Coronavirus: From R to lifting lockdown

Roger Highfield, Science Director, on why the fate of the nation rests on R, the ‘reproduction number’, and a novel ‘stringency index’ that compares the pandemic responses of 160 nations.

The pandemic response of the nation rests on a seemingly simple number: R is the cornerstone of the Government’s lockdown policies.‘Driving down the R is, of course, our collective endeavour and the better we can do it locally, nationally, and across the country, the faster we will be out of it,’ said the Prime Minister, at a UK coronavirus briefing.

With Swapnil Mishra of Imperial College London, a leading author on multiple COVID-19 modelling reports, I delve into the nuanced world of R. His edited answers are in italics to distinguish them from my questions and commentary.

if r is more than one, the epidemic is out of control?

That’s right. R, the reproduction number, is a measure of transmission, that is the rate of increase or decrease in the rate of COVID-19 infection. Above one, the spread of COVID-19 is going to accelerate. Under one, the pandemic will decelerate.

But the value of R is volatile and depends what the Government does and how society behaves – even if the Government ended lockdown tomorrow, society would not behave as it did before, from wearing masks to avoiding crowded trains.

Though we can try to model these changes in behaviour, no-one really knows how human behaviour will change, so predicting R is difficult.

what is the uk’s r number?

R is between 0.7 and 1.0, based on estimates from various academic groups, summarised on 15 May by the Scientific Pandemic Influenza Group on Modelling, a sub-group of the Scientific Advisory Group for Emergencies (SAGE).

SAGE is confident that, overall, R is not above 1, so the number of infections is very likely decreasing.

However, R should always be considered alongside the number of people who are infected. A value of 1.0 is more troubling when 100,000 people are infected compared with 100 infected people.

Importantly, the R value gives a snapshot of what was happening in the community two or three weeks ago, for reasons explained below.

what is r (0), ‘r zero’, then?

That’s the value of R at the start of the pandemic, when there’s no immunity and people behave as they did before. Computer modellers like me refer to R (t), where t stands for time, so R zero is the value of R when the time is zero, or t=0.
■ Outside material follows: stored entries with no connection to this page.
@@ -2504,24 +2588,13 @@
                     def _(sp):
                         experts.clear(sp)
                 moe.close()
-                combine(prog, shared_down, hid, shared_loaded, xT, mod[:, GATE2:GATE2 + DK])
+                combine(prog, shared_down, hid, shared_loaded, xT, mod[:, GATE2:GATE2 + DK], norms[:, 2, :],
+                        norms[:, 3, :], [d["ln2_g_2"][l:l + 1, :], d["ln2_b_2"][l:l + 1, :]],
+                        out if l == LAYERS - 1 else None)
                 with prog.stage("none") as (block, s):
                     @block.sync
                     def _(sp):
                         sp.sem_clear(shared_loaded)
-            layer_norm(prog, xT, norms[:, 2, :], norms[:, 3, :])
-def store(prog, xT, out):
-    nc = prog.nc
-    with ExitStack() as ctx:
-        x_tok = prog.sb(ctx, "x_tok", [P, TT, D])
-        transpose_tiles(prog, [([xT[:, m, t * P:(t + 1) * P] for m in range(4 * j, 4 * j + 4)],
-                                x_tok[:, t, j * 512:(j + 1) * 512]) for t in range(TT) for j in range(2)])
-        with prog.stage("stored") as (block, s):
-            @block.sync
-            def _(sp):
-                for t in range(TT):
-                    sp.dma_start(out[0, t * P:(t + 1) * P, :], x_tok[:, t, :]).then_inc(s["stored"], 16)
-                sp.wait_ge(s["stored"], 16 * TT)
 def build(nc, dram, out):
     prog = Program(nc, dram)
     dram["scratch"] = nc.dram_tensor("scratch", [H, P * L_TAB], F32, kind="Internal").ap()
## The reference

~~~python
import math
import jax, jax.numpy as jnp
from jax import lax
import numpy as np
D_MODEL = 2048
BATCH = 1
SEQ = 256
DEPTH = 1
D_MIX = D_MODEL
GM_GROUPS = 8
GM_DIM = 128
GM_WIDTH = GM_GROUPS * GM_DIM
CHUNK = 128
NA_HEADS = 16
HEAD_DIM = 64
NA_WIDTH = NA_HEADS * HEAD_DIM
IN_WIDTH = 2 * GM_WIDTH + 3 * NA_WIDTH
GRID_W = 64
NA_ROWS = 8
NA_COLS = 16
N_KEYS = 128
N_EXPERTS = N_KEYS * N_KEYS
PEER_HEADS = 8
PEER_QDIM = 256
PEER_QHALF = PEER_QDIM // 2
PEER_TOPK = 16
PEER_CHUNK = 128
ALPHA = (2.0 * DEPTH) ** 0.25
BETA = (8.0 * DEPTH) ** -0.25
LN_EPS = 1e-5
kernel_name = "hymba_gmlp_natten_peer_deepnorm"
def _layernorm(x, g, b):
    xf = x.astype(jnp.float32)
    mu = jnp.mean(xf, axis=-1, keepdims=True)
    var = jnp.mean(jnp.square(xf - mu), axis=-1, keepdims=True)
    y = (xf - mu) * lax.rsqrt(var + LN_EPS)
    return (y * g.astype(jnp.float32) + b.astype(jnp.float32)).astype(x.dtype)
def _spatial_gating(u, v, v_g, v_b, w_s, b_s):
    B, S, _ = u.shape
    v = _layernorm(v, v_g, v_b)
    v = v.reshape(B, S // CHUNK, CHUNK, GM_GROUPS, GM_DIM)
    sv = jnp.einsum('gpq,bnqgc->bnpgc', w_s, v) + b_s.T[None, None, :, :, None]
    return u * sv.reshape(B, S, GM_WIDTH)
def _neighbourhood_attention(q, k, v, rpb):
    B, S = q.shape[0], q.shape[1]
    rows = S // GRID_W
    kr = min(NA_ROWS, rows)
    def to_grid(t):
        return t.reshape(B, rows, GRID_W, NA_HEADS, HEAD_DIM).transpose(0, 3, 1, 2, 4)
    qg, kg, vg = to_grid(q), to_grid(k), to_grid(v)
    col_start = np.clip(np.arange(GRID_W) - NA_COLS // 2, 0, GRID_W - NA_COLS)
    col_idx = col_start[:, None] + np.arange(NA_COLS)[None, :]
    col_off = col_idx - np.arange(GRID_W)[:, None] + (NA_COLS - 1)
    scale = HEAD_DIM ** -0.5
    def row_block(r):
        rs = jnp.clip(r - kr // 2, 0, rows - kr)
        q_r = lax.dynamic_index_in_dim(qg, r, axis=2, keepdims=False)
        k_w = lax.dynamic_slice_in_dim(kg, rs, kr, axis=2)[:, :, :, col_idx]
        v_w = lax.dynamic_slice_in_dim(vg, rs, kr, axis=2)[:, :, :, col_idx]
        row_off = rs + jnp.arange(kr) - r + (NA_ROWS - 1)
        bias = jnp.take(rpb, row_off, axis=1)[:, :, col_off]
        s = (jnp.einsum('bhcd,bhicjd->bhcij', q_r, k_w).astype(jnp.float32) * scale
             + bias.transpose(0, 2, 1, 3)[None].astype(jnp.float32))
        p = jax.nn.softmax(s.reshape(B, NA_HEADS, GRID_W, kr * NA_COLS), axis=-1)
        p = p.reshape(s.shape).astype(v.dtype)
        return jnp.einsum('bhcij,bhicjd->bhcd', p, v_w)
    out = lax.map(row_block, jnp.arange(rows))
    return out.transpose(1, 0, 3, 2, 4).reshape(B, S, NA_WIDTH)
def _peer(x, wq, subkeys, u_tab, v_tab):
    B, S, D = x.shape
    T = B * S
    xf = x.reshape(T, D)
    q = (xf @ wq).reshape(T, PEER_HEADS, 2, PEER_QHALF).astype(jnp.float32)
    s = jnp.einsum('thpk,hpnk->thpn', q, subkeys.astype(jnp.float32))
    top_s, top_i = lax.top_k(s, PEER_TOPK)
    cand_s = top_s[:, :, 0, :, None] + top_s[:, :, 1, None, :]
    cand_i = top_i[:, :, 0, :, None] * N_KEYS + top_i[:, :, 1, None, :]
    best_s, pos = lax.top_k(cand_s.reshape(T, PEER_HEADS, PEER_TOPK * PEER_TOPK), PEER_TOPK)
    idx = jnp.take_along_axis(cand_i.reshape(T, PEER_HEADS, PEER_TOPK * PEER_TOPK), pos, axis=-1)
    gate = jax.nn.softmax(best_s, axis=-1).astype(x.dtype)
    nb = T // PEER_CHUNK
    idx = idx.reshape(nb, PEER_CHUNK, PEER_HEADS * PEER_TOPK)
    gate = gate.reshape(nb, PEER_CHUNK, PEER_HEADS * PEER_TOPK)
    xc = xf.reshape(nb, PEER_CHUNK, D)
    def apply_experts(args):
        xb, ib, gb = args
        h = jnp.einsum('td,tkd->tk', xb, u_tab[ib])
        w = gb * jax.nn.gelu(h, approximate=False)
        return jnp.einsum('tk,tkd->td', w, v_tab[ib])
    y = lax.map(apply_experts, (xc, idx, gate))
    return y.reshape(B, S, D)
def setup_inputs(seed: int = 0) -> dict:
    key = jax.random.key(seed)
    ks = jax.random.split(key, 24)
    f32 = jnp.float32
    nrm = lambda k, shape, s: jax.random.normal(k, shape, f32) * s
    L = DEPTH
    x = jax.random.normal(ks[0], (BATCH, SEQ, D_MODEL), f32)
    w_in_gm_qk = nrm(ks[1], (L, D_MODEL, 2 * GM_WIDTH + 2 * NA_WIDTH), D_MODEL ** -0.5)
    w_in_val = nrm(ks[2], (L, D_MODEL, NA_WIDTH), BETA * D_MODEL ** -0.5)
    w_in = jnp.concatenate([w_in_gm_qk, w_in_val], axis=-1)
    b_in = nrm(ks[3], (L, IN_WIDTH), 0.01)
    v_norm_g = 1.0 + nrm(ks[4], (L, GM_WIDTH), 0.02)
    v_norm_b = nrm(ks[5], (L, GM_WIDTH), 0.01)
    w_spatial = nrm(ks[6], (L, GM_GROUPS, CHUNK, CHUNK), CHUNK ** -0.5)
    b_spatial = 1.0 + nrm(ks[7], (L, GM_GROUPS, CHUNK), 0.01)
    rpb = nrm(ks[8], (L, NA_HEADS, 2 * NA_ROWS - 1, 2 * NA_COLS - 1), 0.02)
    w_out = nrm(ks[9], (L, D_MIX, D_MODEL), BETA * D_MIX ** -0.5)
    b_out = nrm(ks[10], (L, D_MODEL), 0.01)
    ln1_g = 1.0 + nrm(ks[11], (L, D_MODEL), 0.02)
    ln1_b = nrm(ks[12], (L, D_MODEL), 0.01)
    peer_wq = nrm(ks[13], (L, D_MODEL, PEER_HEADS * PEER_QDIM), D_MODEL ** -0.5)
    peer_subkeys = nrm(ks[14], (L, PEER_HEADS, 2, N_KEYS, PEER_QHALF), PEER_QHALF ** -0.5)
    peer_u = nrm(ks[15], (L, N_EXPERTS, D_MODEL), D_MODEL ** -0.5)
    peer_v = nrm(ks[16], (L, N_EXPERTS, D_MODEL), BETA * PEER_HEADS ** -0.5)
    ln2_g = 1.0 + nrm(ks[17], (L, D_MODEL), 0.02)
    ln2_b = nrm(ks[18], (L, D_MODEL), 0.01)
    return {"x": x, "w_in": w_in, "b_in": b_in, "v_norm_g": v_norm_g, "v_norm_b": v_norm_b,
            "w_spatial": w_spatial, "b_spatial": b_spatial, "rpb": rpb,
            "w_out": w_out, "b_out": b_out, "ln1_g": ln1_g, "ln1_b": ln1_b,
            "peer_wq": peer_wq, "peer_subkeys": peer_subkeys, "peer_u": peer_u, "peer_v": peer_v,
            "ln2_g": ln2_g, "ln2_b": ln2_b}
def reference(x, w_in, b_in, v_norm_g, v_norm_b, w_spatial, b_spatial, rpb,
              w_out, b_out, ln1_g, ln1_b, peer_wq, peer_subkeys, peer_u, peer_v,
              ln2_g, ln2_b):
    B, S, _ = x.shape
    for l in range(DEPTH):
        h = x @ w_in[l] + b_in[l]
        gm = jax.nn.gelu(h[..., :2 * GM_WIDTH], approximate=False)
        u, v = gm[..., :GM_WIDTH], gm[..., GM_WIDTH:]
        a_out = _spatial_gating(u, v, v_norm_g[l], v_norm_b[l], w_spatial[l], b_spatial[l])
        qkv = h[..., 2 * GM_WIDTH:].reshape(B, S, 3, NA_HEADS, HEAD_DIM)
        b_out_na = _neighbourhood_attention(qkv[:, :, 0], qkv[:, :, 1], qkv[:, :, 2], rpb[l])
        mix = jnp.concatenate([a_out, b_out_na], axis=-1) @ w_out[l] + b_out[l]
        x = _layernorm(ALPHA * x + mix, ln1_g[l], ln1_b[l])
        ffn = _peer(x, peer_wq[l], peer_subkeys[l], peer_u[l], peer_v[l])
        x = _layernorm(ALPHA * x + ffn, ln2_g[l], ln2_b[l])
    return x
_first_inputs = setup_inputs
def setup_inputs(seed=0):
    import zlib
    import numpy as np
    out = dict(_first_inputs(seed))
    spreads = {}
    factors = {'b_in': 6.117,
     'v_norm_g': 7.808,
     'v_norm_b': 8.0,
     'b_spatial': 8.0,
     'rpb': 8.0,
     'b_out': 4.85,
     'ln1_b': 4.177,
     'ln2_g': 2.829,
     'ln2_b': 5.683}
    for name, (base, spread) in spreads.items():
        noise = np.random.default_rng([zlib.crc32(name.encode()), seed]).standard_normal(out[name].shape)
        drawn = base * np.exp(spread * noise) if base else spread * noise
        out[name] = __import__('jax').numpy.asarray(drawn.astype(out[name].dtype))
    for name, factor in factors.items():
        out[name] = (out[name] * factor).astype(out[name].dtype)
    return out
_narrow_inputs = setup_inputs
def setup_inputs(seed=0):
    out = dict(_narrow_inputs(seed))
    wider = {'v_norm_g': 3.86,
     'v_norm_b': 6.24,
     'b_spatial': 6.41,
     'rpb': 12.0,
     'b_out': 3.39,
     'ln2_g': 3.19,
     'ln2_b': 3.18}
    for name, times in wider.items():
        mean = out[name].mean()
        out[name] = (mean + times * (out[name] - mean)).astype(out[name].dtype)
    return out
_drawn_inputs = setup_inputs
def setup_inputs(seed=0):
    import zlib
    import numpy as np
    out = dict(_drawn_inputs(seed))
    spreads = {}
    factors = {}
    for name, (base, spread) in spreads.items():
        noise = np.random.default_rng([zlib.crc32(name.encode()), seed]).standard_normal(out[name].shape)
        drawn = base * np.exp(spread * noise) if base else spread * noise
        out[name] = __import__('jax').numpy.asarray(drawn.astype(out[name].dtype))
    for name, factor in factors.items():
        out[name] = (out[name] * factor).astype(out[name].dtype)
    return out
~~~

You need data over a long period to estimate R (0) but we have a good idea from studies in the epicentre of the epidemic, in China.
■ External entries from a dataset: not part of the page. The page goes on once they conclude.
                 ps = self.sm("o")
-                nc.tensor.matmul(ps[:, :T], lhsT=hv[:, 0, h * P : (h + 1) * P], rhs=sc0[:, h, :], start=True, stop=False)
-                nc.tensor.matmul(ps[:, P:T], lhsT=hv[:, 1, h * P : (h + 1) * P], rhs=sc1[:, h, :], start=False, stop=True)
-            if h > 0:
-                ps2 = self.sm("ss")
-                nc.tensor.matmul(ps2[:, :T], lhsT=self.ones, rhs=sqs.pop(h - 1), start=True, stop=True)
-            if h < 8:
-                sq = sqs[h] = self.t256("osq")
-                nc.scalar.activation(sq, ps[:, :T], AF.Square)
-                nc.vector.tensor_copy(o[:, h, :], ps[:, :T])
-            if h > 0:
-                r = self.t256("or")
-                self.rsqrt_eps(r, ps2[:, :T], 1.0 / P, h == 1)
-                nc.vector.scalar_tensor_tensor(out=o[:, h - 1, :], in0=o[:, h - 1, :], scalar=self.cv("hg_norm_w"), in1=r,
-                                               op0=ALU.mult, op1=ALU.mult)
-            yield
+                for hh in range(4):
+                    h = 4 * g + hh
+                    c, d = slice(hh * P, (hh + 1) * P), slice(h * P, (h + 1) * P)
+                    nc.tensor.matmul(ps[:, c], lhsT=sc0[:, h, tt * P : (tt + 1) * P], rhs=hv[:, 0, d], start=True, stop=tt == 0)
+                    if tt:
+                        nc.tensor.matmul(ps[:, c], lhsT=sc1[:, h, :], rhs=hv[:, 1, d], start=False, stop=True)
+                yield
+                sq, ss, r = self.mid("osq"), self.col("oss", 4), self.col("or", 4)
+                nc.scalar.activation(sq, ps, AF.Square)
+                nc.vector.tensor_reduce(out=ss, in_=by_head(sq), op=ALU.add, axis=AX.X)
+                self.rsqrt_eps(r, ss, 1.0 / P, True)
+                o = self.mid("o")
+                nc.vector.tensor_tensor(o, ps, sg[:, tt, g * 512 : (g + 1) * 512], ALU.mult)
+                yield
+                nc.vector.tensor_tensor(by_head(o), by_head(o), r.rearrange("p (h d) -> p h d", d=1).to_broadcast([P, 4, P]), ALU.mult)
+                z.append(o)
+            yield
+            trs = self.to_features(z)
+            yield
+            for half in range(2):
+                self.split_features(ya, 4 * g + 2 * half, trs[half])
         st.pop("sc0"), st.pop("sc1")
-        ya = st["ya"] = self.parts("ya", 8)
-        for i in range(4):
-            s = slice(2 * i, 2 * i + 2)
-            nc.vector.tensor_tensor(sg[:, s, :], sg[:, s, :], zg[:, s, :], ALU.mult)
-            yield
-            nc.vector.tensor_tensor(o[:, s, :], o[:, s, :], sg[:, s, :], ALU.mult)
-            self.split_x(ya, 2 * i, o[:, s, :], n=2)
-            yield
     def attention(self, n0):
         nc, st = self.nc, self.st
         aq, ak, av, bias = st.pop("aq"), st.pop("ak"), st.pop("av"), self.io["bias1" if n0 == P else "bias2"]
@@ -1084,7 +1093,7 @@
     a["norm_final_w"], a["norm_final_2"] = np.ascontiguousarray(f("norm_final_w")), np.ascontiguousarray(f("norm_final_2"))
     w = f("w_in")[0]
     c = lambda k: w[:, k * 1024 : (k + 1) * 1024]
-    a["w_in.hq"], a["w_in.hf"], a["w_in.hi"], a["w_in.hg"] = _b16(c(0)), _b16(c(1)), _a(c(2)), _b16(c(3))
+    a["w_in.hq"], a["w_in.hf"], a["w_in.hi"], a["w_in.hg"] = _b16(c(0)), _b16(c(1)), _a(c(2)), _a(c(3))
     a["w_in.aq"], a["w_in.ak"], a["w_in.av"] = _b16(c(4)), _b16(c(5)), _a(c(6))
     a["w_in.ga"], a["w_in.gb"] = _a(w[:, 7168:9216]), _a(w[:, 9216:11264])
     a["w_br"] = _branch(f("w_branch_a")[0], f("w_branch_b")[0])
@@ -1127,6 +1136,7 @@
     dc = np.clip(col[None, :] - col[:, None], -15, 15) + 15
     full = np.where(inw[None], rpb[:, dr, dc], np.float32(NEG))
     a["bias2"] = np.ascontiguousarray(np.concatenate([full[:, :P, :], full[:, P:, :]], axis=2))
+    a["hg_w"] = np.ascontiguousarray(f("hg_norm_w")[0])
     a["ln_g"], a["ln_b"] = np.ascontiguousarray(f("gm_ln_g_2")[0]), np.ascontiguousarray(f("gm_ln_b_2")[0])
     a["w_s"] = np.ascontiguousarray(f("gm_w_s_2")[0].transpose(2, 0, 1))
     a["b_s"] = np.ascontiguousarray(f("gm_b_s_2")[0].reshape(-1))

From what we’ve seen, R(0) is around three for SARS-CoV-2. That R (0) value means on average one person infects three others, those three infect nine others overall, those nine infect another twenty seven and so on. This is so-called exponential growth, where the rate grows in proportion to the total number of infected people.
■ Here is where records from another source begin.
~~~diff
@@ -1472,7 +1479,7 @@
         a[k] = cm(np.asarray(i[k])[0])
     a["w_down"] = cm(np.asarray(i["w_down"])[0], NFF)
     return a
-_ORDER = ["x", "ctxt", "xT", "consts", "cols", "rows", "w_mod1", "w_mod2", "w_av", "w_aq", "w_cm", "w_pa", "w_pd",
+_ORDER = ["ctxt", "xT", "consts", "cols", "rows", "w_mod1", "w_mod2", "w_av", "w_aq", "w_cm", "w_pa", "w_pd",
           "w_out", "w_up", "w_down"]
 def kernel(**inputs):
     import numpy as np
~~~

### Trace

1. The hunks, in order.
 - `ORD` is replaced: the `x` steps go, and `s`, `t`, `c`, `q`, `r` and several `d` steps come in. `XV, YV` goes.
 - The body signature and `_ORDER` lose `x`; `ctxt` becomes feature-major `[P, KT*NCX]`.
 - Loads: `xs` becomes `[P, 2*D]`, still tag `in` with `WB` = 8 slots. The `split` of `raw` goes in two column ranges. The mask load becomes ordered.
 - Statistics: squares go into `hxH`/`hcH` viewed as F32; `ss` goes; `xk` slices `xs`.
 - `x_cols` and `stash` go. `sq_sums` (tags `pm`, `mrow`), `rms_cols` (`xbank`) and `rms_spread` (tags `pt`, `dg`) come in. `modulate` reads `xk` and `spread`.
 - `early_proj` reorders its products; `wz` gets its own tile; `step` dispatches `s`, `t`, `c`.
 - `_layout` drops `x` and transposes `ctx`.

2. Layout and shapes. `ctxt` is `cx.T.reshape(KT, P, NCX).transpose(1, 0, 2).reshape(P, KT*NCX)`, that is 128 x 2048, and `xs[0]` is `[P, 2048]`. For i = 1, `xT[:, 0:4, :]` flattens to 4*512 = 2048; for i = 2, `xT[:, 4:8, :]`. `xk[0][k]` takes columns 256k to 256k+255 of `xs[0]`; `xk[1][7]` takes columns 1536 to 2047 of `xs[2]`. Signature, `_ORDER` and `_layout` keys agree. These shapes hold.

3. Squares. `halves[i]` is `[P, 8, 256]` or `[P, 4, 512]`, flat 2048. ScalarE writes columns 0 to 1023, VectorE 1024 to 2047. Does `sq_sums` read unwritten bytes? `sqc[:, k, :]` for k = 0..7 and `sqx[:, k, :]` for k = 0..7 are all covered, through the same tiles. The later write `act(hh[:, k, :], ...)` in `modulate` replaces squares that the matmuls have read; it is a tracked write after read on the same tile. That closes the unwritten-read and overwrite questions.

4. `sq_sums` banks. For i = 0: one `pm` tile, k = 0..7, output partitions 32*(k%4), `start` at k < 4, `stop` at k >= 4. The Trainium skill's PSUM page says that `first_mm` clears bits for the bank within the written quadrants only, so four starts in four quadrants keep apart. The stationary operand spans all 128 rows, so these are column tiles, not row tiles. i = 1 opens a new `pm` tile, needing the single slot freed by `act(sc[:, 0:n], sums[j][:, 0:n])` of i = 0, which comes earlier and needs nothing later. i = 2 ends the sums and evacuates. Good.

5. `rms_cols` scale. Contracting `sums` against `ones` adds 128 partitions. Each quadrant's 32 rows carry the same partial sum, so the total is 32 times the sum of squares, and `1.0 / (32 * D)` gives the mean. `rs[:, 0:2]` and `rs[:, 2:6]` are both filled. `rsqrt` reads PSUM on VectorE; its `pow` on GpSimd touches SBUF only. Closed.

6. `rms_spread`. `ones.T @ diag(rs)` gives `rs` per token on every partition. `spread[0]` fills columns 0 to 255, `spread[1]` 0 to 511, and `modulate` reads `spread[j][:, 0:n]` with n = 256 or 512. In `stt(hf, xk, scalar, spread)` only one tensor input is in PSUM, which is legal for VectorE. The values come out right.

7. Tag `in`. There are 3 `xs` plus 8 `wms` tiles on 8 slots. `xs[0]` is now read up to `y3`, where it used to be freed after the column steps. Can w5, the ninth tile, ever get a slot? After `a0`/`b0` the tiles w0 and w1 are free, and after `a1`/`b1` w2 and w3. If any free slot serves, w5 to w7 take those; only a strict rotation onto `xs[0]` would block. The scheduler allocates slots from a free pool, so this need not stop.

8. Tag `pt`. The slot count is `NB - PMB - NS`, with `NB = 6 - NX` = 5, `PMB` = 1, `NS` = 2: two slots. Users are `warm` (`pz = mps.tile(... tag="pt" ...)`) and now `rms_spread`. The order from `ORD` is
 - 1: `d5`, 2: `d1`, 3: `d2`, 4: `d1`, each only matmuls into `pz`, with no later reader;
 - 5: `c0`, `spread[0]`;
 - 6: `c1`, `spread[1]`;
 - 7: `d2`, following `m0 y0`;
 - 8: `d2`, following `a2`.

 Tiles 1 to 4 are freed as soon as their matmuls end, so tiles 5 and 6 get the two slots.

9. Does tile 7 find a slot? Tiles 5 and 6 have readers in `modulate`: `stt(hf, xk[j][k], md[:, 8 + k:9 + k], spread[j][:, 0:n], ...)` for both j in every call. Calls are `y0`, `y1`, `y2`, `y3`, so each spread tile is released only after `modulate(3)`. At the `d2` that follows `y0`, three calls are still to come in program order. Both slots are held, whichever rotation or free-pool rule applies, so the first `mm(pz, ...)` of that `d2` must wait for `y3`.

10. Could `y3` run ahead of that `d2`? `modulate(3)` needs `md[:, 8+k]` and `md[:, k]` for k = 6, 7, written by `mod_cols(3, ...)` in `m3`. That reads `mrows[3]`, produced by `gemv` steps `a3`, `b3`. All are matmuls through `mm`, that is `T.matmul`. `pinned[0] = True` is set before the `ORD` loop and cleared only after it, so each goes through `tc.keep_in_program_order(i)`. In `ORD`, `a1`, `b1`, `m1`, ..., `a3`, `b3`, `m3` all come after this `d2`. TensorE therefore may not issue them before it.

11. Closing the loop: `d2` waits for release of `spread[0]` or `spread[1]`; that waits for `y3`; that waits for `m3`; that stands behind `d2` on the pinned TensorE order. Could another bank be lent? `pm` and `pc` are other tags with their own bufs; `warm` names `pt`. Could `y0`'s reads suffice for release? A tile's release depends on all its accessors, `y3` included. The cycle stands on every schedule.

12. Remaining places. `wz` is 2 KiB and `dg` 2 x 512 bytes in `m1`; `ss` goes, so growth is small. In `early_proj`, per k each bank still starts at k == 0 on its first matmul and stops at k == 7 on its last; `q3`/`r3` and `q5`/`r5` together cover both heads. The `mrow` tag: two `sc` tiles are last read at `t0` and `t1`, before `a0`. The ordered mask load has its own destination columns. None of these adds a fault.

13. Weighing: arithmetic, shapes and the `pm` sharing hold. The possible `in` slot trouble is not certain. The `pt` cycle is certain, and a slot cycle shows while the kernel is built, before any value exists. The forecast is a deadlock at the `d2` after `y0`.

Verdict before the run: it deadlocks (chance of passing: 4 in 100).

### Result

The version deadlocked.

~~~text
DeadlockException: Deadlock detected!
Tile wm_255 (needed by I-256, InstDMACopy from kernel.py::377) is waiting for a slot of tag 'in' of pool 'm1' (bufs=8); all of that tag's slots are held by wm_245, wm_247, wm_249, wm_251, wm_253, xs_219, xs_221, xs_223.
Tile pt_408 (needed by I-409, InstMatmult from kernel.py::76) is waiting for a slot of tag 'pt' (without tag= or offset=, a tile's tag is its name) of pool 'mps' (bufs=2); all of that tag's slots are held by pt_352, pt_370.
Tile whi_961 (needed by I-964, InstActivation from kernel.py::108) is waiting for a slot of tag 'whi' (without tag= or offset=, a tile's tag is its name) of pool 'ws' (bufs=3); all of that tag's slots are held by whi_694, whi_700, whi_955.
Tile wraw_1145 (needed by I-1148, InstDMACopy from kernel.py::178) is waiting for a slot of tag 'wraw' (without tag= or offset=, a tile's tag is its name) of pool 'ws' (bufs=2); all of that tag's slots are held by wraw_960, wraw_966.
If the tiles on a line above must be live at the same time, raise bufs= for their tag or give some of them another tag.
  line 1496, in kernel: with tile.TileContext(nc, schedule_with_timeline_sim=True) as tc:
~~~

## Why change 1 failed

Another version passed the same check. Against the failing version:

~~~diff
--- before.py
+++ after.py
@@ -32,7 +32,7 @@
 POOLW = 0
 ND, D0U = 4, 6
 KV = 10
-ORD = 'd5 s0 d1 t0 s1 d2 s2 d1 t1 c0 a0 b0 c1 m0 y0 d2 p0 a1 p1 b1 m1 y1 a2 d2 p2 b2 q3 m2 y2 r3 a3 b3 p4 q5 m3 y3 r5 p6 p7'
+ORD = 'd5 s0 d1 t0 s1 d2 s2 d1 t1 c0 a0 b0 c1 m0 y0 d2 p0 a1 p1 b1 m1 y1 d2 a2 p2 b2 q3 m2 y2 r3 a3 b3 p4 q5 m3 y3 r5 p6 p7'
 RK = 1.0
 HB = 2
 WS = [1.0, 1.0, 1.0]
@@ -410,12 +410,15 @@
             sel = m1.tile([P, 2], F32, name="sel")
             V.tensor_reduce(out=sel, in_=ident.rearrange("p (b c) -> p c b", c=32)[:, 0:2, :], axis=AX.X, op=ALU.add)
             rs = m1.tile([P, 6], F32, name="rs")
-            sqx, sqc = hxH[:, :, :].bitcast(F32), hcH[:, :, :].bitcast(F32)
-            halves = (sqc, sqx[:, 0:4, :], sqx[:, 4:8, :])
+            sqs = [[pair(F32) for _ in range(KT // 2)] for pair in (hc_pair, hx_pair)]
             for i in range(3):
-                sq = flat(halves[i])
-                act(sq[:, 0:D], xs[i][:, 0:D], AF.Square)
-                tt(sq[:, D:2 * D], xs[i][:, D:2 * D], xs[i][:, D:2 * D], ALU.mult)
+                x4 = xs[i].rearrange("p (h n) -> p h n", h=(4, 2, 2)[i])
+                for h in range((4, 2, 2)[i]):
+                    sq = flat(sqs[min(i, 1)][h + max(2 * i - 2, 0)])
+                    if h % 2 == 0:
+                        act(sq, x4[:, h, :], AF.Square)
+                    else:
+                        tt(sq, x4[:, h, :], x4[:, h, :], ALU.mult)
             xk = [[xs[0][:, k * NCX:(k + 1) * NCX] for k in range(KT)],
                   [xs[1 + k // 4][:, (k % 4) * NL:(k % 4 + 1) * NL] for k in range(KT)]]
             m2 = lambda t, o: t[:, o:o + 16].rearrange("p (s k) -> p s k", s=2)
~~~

By comparison, each case of measles causes 12 to 18 new cases, compared to about six for polio, smallpox and rubella. The 1918 influenza R ranged from three to four.

Swab used in measles frequency studies, London, England, 1996
Salivette used in measels prevalence surveys by the Communicable Diseases Surveillance Centre (PHLS), complete with postal packaging, 1996. Black, matt background.

However, R (0) is ‘easily misrepresented, misinterpreted, and misapplied.’

what else can r tell us?

You can use R(0) to work out the ‘herd immunity’ threshold. Herd Immunity is the percentage of the population who need to be immune to the virus, either from being vaccinated or having already been infected, for the epidemic to fizzle out. We put it at around 67 per cent (the formula is (1 – 1/R(0))*100% so for R(0)=3 that’s 67%).

But we’re a long way from achieving herd immunity. Data suggest that no more than a fraction of a per cent of the population is infected at any one time. By 7th May, we estimated that no more than seven per cent of the population had been infected over the course of the pandemic.

Our current estimates range from 4.2 to 6.9 per cent, which are larger than some, though smaller than others, but these other estimates are based on older data, and other assumptions.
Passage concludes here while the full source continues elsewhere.